Let’s look at some code:
template <class T>
class SharedPtr
{
T* m_ptr;
unsigned int* r_count;
public:
//Default Constructor
SharedPtr(T* ptr) :m_ptr{ ptr }, r_count{ ptr ? new unsigned int : nullptr }
{
if (r_count)
{
*r_count = 1;
}
}
//Copy Constructor
SharedPtr(SharedPtr& ptr) :m_ptr{ ptr.m_ptr }, r_count{ ptr.m_ptr ? new unsigned int : nullptr }
{
if (ptr.r_count)
{
++(*ptr.r_count);
r_count = ptr.r_count;
m_ptr = ptr.m_ptr;
}
}
//Copy Assignment
SharedPtr& operator=(SharedPtr& ptr)
{
if (&ptr == this)
return *this;
if (ptr.r_count)
{
delete m_ptr;
++(*ptr.r_count);
r_count = ptr.r_count;
m_ptr = ptr.m_ptr;
}
return *this;
}
//Destructor
~SharedPtr()
{
if (r_count)
{
--(*r_count);
if (!(*r_count))
{
delete m_ptr;
delete r_count;
}
}
}
};
Here’s the detail of how the SharedPtr class above works:
Internal Variables
The internal pointer m_ptr
A pointer of the SharedPtr class, which is the actual pointer used to manage the memory in question. This pointer variable is shared across multiple SharedPtr objects, which is why we need a reference counting system to keep track of how many SharedPtr objects are managing the memory pointed to by this pointer at any point of time during a program’s lifetime.

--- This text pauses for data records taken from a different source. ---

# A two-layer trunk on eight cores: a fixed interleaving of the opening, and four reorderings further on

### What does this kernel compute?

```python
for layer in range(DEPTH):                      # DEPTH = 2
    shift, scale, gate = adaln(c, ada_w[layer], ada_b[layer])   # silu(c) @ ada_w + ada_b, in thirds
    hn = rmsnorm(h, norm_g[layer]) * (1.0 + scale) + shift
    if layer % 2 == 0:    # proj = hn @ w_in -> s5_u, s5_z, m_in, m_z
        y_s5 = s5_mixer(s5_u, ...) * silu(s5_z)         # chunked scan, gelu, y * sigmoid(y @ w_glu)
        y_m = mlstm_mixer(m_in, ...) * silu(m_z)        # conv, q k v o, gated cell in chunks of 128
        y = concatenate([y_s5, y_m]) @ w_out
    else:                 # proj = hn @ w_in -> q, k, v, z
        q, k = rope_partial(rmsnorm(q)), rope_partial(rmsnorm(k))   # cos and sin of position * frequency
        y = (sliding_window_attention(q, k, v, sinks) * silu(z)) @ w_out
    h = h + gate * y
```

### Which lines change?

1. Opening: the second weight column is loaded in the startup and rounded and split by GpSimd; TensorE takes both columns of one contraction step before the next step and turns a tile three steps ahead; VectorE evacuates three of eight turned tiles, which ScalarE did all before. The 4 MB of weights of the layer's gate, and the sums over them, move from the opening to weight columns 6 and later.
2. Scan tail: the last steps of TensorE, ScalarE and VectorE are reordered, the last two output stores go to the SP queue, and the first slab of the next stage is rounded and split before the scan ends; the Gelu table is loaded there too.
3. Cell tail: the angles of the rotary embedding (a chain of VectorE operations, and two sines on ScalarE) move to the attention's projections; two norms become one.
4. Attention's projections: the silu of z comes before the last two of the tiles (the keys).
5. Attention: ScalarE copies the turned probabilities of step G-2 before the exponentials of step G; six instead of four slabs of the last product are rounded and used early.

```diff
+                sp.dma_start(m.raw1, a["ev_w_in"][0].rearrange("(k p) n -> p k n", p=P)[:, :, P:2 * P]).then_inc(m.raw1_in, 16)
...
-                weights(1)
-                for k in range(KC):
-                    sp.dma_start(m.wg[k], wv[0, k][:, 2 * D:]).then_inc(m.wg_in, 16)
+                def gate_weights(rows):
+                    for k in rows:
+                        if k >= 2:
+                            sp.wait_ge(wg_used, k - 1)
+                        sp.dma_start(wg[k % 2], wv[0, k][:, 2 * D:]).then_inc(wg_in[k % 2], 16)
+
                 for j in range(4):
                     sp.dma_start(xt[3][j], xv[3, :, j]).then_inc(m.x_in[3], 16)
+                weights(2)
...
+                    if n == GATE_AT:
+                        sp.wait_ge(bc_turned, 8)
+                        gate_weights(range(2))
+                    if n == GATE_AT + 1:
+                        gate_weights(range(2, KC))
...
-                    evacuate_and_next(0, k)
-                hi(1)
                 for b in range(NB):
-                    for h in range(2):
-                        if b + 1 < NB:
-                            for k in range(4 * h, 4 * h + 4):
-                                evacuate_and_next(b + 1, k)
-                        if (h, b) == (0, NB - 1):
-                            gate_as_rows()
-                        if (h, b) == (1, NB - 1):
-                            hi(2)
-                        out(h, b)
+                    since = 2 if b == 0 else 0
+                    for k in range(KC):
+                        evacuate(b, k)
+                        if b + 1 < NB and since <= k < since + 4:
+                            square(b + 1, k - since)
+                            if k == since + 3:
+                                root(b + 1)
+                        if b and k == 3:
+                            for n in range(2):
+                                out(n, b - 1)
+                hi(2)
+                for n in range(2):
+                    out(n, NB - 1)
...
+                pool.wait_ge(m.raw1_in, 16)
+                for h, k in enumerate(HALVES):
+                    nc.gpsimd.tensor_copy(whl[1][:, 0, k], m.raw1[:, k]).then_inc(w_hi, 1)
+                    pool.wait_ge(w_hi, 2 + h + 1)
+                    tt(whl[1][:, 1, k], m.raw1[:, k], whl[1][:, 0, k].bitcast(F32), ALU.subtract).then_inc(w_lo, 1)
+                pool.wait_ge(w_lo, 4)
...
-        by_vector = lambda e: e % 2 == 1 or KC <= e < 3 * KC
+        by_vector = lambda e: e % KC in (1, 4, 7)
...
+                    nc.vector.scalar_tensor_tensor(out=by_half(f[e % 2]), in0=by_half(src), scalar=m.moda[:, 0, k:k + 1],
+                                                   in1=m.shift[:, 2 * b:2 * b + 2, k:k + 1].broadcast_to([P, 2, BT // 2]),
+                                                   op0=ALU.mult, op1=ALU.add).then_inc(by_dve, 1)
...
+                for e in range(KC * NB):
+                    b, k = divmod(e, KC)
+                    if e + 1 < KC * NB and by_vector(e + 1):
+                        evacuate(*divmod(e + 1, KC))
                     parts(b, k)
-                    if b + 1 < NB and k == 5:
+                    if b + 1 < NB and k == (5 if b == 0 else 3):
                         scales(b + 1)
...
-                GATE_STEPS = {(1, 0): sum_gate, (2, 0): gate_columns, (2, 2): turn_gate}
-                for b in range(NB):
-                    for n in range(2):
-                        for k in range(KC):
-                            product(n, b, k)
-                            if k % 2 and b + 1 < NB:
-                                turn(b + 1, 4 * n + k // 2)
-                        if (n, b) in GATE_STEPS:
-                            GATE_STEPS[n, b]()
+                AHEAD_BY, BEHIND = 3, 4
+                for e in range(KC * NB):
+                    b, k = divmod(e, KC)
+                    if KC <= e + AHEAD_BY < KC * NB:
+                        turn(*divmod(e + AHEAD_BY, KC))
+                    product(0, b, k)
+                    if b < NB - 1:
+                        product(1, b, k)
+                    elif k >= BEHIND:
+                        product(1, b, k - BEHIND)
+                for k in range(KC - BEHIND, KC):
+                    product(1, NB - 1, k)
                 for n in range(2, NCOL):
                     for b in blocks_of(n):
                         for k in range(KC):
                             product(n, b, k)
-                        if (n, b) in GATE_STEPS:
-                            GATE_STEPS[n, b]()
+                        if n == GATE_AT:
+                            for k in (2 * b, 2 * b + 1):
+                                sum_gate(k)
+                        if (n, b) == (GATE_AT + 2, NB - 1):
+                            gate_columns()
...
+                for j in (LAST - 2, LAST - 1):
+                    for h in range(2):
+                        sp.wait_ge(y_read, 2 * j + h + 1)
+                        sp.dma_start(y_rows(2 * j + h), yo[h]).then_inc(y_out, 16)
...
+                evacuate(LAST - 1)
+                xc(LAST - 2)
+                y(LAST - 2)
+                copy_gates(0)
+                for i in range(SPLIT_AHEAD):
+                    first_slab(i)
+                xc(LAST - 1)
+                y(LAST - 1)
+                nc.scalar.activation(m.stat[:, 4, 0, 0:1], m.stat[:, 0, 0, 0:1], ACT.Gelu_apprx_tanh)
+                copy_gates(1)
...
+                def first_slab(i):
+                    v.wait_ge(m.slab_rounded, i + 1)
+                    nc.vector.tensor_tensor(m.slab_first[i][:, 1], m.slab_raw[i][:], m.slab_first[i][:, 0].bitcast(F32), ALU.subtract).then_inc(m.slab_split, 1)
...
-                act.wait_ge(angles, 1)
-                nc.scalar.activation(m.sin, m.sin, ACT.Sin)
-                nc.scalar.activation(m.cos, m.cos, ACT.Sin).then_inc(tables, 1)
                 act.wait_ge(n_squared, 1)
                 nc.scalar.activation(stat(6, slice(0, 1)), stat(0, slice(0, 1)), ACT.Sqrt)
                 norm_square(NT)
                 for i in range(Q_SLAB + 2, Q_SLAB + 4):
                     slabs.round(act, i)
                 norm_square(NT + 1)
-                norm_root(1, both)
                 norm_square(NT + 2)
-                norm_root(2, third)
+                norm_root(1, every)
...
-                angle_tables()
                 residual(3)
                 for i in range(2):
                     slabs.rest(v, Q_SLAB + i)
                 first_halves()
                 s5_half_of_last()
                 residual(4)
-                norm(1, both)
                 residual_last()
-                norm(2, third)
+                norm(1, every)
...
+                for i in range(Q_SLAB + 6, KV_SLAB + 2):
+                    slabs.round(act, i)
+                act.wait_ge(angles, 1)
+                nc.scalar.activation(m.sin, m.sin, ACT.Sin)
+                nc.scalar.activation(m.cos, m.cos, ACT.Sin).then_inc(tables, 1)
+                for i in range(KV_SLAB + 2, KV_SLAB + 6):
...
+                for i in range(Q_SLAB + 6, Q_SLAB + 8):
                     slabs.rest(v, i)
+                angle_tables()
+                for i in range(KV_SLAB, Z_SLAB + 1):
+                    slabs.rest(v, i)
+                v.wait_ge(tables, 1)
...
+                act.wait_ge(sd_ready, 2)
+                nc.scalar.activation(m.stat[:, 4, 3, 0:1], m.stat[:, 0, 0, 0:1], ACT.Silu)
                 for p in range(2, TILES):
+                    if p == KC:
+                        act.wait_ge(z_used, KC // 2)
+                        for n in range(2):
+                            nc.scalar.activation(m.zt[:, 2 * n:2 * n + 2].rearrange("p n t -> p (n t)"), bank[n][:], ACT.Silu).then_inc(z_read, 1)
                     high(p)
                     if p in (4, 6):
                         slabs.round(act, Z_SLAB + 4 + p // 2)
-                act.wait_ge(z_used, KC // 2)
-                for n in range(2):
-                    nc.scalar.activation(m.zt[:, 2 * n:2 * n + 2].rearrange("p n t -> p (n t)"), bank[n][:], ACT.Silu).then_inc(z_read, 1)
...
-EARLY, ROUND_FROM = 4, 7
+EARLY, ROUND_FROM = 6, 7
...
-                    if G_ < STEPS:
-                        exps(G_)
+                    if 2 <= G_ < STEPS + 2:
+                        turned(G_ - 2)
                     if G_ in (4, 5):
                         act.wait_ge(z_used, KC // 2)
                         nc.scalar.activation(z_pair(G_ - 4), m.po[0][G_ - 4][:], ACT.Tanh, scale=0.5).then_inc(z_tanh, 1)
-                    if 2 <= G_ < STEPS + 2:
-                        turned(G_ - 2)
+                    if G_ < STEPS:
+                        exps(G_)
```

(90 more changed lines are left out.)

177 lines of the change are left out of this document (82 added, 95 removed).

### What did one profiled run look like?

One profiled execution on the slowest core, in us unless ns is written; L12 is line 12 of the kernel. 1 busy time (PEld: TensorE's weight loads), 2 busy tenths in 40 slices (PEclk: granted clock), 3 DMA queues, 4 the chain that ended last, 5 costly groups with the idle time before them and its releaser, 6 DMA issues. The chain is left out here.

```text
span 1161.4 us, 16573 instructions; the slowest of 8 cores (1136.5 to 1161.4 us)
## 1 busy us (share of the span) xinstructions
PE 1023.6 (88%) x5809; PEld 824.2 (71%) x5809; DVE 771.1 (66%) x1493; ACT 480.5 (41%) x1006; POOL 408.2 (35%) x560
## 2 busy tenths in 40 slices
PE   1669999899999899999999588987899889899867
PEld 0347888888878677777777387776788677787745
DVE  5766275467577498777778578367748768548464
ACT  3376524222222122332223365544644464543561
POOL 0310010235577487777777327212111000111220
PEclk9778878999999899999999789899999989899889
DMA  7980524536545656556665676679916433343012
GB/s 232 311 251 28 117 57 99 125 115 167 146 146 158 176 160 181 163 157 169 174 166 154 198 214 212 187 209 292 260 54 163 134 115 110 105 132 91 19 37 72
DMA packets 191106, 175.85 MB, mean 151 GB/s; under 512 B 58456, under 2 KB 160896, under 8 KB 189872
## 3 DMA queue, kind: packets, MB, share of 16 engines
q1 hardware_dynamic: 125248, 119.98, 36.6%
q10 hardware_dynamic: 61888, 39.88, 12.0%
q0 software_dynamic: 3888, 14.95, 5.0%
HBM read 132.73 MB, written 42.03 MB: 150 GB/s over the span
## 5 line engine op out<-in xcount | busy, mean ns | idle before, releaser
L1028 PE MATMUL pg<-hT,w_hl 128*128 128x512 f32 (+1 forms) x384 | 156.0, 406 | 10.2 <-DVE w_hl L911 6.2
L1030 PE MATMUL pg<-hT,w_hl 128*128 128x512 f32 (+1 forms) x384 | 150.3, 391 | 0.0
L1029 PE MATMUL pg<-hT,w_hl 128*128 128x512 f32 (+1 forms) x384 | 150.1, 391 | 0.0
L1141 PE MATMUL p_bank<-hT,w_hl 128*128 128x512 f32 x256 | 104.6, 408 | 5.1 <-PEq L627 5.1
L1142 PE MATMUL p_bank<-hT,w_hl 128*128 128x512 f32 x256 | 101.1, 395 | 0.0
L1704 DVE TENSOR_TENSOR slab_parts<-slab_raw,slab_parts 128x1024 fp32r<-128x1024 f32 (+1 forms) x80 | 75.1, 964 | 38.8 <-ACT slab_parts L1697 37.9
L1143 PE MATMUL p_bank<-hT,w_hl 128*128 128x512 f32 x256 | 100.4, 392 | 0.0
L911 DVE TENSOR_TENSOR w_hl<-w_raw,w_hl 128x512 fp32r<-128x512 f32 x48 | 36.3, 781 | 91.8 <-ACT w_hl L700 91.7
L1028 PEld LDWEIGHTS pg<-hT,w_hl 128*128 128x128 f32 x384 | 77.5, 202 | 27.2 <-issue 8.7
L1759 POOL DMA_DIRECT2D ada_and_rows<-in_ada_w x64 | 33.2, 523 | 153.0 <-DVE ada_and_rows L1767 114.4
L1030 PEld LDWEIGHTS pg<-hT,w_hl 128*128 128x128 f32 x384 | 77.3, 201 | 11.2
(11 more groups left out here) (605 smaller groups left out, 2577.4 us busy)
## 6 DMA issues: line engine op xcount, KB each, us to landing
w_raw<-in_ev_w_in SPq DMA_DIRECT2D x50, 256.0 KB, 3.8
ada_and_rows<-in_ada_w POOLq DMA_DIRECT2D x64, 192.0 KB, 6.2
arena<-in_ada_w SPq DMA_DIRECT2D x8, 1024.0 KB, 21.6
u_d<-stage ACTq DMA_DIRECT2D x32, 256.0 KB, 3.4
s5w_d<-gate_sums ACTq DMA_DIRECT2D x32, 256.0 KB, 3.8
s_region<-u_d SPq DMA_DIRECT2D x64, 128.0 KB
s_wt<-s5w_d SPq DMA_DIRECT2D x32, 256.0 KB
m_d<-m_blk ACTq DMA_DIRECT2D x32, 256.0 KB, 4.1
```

The reference counter r_count
This is a pointer to an integer type variable, which is also shared across multiple SharedPtr objects managing the same memory. This is shared because, every SharedPtr object managing the memory should be aware of the count of every other SharedPtr object that is managing the same memory. The way to achieve this is by having a common reference counter referred to by SharedPtr objects of the same family.
Every time a new SharedPtr object is materialized to manage a memory already being managed by other SharedPtr object/s, the r_count goes up by 1. It is also decremented by 1 when a SharedPtr object dies, so that other SharedPtr objects ‘know’ that one of their family members who was managing the memory maintained by the family has died and no-longer managing the memory.
Default Constructor
When a new SharedPtr object is created and initialized by a heap allocated memory, this constructor is called where the internal pointer m_ptr is initialized to the heap allocated memory address that needs managing. Since this is the first and the only reference to that pointer, the reference counter r_count is set to 1. Nothing interesting happens here.

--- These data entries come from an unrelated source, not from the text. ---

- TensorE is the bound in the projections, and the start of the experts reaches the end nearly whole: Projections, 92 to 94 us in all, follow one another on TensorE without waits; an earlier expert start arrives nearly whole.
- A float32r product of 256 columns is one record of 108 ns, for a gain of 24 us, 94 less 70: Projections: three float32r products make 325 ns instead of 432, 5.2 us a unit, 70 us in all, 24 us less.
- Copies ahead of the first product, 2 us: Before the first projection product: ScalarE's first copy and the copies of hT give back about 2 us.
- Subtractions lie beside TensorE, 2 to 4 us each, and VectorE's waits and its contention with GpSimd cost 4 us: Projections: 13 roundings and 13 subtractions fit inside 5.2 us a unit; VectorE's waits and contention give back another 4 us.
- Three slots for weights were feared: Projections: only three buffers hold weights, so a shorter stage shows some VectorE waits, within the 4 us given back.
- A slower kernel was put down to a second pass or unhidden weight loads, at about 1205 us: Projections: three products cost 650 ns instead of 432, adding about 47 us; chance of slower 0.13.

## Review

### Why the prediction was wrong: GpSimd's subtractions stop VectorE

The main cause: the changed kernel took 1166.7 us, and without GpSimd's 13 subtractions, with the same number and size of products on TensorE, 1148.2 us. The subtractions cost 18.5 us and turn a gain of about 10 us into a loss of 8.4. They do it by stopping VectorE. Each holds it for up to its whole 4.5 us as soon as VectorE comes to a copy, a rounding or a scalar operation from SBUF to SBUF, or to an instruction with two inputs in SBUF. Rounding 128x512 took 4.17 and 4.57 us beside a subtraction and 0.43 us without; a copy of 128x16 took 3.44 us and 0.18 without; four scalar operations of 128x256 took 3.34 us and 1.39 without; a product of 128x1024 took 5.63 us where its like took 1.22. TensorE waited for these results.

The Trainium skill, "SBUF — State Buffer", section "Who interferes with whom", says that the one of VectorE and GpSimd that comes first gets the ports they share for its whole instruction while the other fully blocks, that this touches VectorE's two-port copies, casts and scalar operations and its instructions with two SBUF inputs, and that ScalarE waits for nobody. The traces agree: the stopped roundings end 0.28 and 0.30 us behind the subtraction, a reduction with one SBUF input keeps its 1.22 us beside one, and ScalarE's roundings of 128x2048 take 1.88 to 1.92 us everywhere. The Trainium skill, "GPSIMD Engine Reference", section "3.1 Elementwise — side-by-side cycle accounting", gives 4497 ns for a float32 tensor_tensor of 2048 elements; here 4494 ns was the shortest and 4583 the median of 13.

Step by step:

Copy Constructor and Copy Assignment
This is where the ‘real’ reference counting happens.
Whenever a new SharedPtr object is made using another SharedPtr object or an existing SharedPtr is made to reference another SharedPtr i.e basically when a new SharedPtr object (either existing or newly created) is made to manage a memory that was already being managed by other SharedPtr object/s, the the internal pointer variable m_ptr of this new manager is made to point at the memory address to be managed and the reference count of the family goes up by 1.
Destructor
Smart Pointers are designed to free the memory they’re managing when they die. In the case of SharedPtr, it ensures that there are no other references to the memory being managed before freeing the memory. All of these happen in the object’s Destructor.

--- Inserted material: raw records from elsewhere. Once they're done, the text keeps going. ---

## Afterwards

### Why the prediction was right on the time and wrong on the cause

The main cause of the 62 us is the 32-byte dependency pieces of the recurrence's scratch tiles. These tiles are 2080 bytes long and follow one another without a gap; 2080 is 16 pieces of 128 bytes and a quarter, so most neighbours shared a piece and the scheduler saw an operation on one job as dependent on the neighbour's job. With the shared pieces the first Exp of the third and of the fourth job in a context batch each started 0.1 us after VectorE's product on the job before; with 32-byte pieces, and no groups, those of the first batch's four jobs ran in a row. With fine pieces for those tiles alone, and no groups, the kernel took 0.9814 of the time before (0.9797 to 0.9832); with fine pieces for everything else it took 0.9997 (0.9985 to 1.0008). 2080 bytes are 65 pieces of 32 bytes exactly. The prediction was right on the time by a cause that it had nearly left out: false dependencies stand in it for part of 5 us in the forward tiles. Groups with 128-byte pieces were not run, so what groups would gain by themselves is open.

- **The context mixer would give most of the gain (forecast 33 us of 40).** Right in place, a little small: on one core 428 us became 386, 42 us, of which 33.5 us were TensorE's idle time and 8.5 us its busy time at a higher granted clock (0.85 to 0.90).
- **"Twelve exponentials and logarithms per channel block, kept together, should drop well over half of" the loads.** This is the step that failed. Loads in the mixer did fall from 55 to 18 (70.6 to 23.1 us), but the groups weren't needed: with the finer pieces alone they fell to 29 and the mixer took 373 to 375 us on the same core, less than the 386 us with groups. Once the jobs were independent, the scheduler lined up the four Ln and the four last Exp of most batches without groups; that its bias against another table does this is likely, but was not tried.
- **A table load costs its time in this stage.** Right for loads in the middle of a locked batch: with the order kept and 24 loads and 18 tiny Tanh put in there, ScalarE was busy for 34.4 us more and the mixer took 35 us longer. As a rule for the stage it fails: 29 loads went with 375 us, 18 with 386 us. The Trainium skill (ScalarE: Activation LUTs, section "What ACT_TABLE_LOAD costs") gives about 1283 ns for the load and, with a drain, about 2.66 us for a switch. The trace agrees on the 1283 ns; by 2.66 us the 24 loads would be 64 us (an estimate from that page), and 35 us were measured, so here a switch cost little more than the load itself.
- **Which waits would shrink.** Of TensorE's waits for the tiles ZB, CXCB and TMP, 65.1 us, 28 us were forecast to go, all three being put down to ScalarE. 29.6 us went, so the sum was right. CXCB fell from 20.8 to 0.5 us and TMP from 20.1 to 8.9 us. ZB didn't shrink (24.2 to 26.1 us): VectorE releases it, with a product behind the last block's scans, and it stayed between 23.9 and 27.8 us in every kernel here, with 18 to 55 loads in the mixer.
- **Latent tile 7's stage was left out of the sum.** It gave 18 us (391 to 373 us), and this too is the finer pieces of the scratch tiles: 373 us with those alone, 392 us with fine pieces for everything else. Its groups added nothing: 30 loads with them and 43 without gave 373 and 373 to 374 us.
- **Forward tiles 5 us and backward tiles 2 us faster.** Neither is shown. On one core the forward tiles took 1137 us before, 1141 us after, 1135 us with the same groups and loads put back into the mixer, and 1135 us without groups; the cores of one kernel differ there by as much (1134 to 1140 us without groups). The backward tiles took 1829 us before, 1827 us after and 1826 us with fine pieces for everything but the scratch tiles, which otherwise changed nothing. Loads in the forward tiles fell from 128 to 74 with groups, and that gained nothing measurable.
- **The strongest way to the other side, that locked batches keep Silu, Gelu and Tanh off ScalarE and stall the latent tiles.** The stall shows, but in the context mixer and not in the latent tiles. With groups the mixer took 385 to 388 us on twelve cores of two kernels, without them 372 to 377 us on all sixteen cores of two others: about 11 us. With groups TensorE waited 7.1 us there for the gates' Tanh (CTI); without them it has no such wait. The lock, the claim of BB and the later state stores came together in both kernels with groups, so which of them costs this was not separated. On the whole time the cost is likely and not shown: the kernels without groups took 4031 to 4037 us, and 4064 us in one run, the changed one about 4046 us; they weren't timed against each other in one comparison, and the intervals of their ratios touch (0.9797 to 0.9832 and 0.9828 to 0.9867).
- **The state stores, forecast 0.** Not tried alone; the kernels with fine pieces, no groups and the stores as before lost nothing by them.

As you can see in the code, the object frees the memory only if the reference count to the memory is 0, before it dies.
This is important because, you see, if a SharedPtr object frees the memory when r_count isn’t 0, other SharedPtr objects managing the same memory would try to access it sometime after and the result would be a program crash.
The SharedPtr ensures this does not happen by giving the responsibility of freeing memory to the last surviving object that is managing a memory. Due to the design of the SharedPtr, all of this happens automatically without the programmer’s intervention.
This is how reference counting works.
Reference counting is like the routine of couple of roommates: who leaves the room last has the responsibility of locking the main door. For that to happen seamlessly, every roommate should be aware if he’s the last one to leave the room.